_Dataset extract_
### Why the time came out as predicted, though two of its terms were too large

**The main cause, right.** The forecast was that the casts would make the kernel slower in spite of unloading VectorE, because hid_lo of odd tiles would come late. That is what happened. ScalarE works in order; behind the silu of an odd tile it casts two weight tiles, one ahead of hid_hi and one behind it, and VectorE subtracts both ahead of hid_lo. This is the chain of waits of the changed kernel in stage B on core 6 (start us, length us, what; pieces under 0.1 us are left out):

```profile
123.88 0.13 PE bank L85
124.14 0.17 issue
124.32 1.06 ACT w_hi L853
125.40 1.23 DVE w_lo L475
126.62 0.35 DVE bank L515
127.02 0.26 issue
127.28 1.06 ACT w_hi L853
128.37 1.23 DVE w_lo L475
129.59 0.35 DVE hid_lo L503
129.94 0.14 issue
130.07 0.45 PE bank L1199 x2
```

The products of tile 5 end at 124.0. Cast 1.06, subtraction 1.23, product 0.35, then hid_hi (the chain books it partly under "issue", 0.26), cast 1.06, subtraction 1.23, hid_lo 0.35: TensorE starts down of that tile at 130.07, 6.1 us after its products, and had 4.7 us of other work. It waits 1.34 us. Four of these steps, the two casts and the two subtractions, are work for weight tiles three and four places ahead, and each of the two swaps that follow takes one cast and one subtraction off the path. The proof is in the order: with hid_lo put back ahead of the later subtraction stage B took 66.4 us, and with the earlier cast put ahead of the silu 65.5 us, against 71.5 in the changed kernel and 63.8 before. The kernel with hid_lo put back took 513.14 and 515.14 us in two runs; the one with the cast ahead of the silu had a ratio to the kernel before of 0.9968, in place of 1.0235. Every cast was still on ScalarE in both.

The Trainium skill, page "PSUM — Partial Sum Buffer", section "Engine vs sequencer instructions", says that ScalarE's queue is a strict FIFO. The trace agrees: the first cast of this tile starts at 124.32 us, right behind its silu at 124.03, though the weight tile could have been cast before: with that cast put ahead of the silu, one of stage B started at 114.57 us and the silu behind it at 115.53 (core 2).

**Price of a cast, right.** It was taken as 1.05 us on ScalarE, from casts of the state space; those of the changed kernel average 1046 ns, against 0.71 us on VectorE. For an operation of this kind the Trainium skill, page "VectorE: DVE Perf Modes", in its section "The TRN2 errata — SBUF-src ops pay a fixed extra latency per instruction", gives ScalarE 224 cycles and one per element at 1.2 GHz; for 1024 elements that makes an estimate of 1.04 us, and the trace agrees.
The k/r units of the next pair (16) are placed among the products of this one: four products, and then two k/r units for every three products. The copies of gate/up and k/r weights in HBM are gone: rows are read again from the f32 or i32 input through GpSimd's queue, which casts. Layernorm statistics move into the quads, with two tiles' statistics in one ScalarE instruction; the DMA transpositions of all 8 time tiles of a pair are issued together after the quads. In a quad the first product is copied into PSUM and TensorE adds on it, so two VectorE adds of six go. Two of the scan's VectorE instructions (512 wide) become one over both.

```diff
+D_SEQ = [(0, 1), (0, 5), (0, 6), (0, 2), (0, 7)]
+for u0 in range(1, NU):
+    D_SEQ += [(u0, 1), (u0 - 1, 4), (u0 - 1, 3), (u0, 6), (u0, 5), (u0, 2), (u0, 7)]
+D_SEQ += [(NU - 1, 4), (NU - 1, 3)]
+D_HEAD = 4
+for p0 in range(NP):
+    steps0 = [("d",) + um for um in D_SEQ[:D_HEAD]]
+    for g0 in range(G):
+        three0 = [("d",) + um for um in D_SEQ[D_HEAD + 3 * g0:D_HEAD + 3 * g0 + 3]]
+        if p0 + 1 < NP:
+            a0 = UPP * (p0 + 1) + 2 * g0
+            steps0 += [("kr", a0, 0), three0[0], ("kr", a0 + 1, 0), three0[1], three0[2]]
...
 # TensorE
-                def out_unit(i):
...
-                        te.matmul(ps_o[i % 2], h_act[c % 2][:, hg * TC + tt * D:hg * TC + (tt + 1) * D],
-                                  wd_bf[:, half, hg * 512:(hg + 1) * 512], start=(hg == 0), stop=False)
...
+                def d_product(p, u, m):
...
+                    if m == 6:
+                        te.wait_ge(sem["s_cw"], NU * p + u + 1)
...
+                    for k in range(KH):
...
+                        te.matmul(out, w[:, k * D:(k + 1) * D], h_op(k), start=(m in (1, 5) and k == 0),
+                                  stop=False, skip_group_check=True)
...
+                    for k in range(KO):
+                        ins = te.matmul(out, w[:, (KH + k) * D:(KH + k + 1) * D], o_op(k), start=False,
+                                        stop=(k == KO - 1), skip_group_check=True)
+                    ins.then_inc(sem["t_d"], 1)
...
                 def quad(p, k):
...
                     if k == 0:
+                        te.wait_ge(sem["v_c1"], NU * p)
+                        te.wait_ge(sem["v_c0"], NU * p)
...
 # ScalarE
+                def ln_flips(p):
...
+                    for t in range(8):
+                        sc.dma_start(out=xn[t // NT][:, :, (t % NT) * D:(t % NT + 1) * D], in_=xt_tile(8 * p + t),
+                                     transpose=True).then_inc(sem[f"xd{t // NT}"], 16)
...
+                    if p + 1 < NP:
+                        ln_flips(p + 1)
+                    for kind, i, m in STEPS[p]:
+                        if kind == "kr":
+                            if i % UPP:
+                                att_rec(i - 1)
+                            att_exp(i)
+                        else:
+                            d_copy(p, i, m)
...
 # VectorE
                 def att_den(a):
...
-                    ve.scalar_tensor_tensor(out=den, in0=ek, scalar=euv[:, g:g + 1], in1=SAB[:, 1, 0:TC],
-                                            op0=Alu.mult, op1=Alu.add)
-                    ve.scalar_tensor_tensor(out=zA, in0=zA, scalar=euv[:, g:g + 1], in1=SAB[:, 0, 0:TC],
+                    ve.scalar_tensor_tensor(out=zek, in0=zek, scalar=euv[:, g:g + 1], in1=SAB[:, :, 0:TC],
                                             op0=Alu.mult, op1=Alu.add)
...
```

_Description of the task_
Would you transcribe every entry exactly?

_Answer below_
### Why the time came out as predicted, though two of its terms were too large

**The main cause, right.** The forecast was that the casts would make the kernel slower in spite of unloading VectorE, because hid_lo of odd tiles would come late. That is what happened. ScalarE works in order; behind the silu of an odd tile it casts two weight tiles, one ahead of hid_hi and one behind it, and VectorE subtracts both ahead of hid_lo. This is the chain of waits of the changed kernel in stage B on core 6 (start us, length us, what; pieces under 0.1 us are left out):

```profile
123.88 0.13 PE bank L85
124.14 0.17 issue
124.32 1.06 ACT w_hi L853
125.40 1.23 DVE w_lo L475
126.62 0.35 DVE bank L515
127.02 0.26 issue
127.28 1.06 ACT w_hi L853
128.37 1.23 DVE w_lo L475
129.59 0.35 DVE hid_lo L503
129.94 0.14 issue
130.07 0.45 PE bank L1199 x2
```

The products of tile 5 end at 124.0. Cast 1.06, subtraction 1.23, product 0.35, then hid_hi (the chain books it partly under "issue", 0.26), cast 1.06, subtraction 1.23, hid_lo 0.35: TensorE starts down of that tile at 130.07, 6.1 us after its products, and had 4.7 us of other work. It waits 1.34 us. Four of these steps, the two casts and the two subtractions, are work for weight tiles three and four places ahead, and each of the two swaps that follow takes one cast and one subtraction off the path. The proof is in the order: with hid_lo put back ahead of the later subtraction stage B took 66.4 us, and with the earlier cast put ahead of the silu 65.5 us, against 71.5 in the changed kernel and 63.8 before. The kernel with hid_lo put back took 513.14 and 515.14 us in two runs; the one with the cast ahead of the silu had a ratio to the kernel before of 0.9968, in place of 1.0235. Every cast was still on ScalarE in both.

The Trainium skill, page "PSUM — Partial Sum Buffer", section "Engine vs sequencer instructions", says that ScalarE's queue is a strict FIFO. The trace agrees: the first cast of this tile starts at 124.32 us, right behind its silu at 124.03, though the weight tile could have been cast before: with that cast put ahead of the silu, one of stage B started at 114.57 us and the silu behind it at 115.53 (core 2).

**Price of a cast, right.** It was taken as 1.05 us on ScalarE, from casts of the state space; those of the changed kernel average 1046 ns, against 0.71 us on VectorE. For an operation of this kind the Trainium skill, page "VectorE: DVE Perf Modes", in its section "The TRN2 errata — SBUF-src ops pay a fixed extra latency per instruction", gives ScalarE 224 cycles and one per element at 1.2 GHz; for 1024 elements that makes an estimate of 1.04 us, and the trace agrees.
The k/r units of the next pair (16) are placed among the products of this one: four products, and then two k/r units for every three products. The copies of gate/up and k/r weights in HBM are gone: rows are read again from the f32 or i32 input through GpSimd's queue, which casts. Layernorm statistics move into the quads, with two tiles' statistics in one ScalarE instruction; the DMA transpositions of all 8 time tiles of a pair are issued together after the quads. In a quad the first product is copied into PSUM and TensorE adds on it, so two VectorE adds of six go. Two of the scan's VectorE instructions (512 wide) become one over both.

```diff
+D_SEQ = [(0, 1), (0, 5), (0, 6), (0, 2), (0, 7)]
+for u0 in range(1, NU):
+    D_SEQ += [(u0, 1), (u0 - 1, 4), (u0 - 1, 3), (u0, 6), (u0, 5), (u0, 2), (u0, 7)]
+D_SEQ += [(NU - 1, 4), (NU - 1, 3)]
+D_HEAD = 4
+for p0 in range(NP):
+    steps0 = [("d",) + um for um in D_SEQ[:D_HEAD]]
+    for g0 in range(G):
+        three0 = [("d",) + um for um in D_SEQ[D_HEAD + 3 * g0:D_HEAD + 3 * g0 + 3]]
+        if p0 + 1 < NP:
+            a0 = UPP * (p0 + 1) + 2 * g0
+            steps0 += [("kr", a0, 0), three0[0], ("kr", a0 + 1, 0), three0[1], three0[2]]
...
 # TensorE
-                def out_unit(i):
...
-                        te.matmul(ps_o[i % 2], h_act[c % 2][:, hg * TC + tt * D:hg * TC + (tt + 1) * D],
-                                  wd_bf[:, half, hg * 512:(hg + 1) * 512], start=(hg == 0), stop=False)
...
+                def d_product(p, u, m):
...
+                    if m == 6:
+                        te.wait_ge(sem["s_cw"], NU * p + u + 1)
...
+                    for k in range(KH):
...
+                        te.matmul(out, w[:, k * D:(k + 1) * D], h_op(k), start=(m in (1, 5) and k == 0),
+                                  stop=False, skip_group_check=True)
...
+                    for k in range(KO):
+                        ins = te.matmul(out, w[:, (KH + k) * D:(KH + k + 1) * D], o_op(k), start=False,
+                                        stop=(k == KO - 1), skip_group_check=True)
+                    ins.then_inc(sem["t_d"], 1)
...
                 def quad(p, k):
...
                     if k == 0:
+                        te.wait_ge(sem["v_c1"], NU * p)
+                        te.wait_ge(sem["v_c0"], NU * p)
...
 # ScalarE
+                def ln_flips(p):
...
+                    for t in range(8):
+                        sc.dma_start(out=xn[t // NT][:, :, (t % NT) * D:(t % NT + 1) * D], in_=xt_tile(8 * p + t),
+                                     transpose=True).then_inc(sem[f"xd{t // NT}"], 16)
...
+                    if p + 1 < NP:
+                        ln_flips(p + 1)
+                    for kind, i, m in STEPS[p]:
+                        if kind == "kr":
+                            if i % UPP:
+                                att_rec(i - 1)
+                            att_exp(i)
+                        else:
+                            d_copy(p, i, m)
...
 # VectorE
                 def att_den(a):
...
-                    ve.scalar_tensor_tensor(out=den, in0=ek, scalar=euv[:, g:g + 1], in1=SAB[:, 1, 0:TC],
-                                            op0=Alu.mult, op1=Alu.add)
-                    ve.scalar_tensor_tensor(out=zA, in0=zA, scalar=euv[:, g:g + 1], in1=SAB[:, 0, 0:TC],
+                    ve.scalar_tensor_tensor(out=zek, in0=zek, scalar=euv[:, g:g + 1], in1=SAB[:, :, 0:TC],
                                             op0=Alu.mult, op1=Alu.add)
...
```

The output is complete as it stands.